On one hand, I have to say that I do care about style. I picked up S.M. Stirling’s Under the Yoke because I liked the variety of English his Draka characters spoke; on the other hand, I read the first page and a half of Yoon Ha Lee’s first novel online and hit the back arrow in disgust because of the ugly prose and the insensitivity to language it showed.

But on the other hand, I somewhat feel that a writer who has a prose style, and shows it off, ought to be stopped from writing till they have something to say with it. I can’t endure Ray Bradbury, for example, and it has long struck me as revealing that journalists who want a Big Three of science fiction refer (or used to) to Asimov, Bradbury, and Clarke, whereas actual science fiction readers would have said Asimov, Clarke, and Heinlein. I don’t think Gibson is that bad, but if we’re going for opening sentences I’ll take the one by Heinlein that Samuel Delaney offers as quintessentially SFnal: The beginning of Beyond This Horizon, “The door dilated.”

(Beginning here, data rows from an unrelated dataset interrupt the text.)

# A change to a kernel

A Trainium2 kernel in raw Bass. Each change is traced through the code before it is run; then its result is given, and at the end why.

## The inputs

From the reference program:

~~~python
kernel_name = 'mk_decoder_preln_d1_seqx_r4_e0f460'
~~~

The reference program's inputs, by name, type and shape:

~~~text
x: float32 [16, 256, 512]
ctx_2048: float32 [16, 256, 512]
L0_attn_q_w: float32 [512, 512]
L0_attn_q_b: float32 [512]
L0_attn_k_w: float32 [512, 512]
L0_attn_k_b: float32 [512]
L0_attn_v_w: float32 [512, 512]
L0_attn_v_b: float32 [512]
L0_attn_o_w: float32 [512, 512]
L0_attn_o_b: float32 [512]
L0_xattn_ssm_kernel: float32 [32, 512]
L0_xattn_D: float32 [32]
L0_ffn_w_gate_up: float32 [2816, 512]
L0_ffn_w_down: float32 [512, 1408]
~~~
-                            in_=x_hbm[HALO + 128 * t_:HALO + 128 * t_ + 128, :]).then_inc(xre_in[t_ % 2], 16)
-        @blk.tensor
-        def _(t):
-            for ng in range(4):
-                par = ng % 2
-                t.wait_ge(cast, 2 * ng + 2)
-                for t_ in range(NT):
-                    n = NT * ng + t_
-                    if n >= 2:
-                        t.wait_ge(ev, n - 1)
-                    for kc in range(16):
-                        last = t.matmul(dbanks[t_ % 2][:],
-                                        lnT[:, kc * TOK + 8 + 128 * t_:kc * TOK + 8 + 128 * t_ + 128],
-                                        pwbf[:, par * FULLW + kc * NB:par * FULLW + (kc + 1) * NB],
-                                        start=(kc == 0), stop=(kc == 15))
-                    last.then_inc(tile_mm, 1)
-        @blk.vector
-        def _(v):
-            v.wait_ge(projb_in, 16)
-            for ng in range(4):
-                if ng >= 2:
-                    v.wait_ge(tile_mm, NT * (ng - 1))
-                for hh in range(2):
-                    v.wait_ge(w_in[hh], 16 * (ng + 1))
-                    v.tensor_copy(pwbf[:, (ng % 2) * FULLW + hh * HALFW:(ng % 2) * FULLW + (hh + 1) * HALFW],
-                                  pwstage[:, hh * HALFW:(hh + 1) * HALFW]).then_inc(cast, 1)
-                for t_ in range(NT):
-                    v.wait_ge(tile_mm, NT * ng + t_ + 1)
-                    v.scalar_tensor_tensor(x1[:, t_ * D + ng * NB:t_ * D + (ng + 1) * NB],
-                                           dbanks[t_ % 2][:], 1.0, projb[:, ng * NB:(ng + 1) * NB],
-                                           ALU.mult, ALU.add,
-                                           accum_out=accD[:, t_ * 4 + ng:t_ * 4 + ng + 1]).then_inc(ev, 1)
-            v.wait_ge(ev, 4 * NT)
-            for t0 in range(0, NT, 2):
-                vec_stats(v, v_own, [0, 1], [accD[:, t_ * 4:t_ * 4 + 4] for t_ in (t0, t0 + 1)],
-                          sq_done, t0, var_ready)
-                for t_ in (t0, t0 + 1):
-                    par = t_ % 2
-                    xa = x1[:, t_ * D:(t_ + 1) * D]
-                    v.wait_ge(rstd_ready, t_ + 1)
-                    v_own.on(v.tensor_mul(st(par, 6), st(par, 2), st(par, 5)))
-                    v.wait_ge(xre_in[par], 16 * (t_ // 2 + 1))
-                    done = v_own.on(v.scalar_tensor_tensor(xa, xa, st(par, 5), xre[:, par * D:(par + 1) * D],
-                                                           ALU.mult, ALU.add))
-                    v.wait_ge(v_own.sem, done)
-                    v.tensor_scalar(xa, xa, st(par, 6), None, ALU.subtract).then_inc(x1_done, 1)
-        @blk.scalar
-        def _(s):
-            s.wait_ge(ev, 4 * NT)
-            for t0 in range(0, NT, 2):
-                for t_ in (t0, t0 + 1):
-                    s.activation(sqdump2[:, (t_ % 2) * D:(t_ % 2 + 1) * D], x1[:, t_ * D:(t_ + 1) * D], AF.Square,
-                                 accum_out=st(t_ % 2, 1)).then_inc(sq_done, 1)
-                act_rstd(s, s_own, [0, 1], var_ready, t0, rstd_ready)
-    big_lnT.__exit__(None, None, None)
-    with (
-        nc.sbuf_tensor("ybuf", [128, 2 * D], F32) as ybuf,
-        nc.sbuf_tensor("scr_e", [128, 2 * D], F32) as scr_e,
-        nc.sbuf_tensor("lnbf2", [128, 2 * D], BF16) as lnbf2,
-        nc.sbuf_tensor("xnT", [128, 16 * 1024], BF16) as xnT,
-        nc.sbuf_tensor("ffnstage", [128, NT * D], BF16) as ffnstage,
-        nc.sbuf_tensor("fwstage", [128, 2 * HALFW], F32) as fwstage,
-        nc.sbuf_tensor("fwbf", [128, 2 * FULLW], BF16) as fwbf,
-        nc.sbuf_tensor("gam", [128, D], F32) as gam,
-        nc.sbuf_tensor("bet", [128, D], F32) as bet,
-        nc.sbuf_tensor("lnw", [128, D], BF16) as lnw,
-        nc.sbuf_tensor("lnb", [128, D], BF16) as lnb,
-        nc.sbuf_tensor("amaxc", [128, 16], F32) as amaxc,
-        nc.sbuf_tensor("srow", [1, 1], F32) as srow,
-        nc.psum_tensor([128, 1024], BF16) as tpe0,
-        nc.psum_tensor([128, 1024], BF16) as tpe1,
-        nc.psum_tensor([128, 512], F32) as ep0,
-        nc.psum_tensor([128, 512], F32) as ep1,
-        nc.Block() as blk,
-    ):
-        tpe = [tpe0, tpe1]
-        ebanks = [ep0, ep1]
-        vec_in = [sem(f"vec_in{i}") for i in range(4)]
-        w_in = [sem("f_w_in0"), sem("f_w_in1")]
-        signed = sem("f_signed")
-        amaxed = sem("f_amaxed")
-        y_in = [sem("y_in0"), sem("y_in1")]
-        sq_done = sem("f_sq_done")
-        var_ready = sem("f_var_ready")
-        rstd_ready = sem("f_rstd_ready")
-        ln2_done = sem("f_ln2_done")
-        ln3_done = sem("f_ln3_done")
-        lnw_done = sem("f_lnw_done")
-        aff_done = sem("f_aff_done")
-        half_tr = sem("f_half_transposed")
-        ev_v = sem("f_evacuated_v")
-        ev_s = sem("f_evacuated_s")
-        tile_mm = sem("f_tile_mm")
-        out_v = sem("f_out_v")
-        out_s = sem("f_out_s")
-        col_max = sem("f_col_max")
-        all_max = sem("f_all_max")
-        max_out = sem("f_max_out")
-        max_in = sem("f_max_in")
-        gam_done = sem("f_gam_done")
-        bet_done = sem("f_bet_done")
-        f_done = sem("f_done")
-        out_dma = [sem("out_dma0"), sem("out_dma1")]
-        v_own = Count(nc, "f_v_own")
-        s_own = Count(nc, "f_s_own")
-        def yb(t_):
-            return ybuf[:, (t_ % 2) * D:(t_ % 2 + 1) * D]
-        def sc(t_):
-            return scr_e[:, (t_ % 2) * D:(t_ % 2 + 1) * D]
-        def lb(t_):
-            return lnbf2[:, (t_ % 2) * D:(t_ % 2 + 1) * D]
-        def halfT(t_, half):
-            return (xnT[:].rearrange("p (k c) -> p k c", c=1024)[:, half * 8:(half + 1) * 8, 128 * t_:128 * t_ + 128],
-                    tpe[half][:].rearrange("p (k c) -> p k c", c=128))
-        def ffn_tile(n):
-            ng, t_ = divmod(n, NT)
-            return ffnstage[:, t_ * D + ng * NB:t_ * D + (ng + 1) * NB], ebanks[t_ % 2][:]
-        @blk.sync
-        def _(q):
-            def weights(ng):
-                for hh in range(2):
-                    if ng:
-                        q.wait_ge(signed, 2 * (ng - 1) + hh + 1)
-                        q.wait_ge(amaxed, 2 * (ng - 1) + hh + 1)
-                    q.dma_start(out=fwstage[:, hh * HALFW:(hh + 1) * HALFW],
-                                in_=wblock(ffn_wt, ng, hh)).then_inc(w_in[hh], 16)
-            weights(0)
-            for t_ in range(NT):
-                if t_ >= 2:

I think what I really want in a writer is what Aristotle calls dianoia (usually translated as “theme”); I want lexis (“style”) to emerge organically from theme. The writers I really enjoy and come back to—Austen, Kipling, Tolkien, Rand, Heinlein, Sayers—are writers who have a strong focus on dianoia. Most of them also have style (I’m not going to put Rand forward as an exemplar of good prose!), but their style isn’t frosting on top of the cake; it’s baked into the cake. And that applies to the recent writers I both like reading and respect aesthetically, such as Kingsbury, Vinge, and Walton. Without that, I’m more likely to find “style” an irritant.

2 Likes

I think you’re going to have a hard time defining “actual science fiction readers” there. I love sci-fi, and read a lot of it, but if I don’t choose those three, am I not a proper sci-fi reader?

It’s all horses for courses though, as everyone knows, not everyone likes the same things. If someone else said “I can’t stand Under The Yoke because of the style of language in it”, that’s just personal opinion, in the same way you like it.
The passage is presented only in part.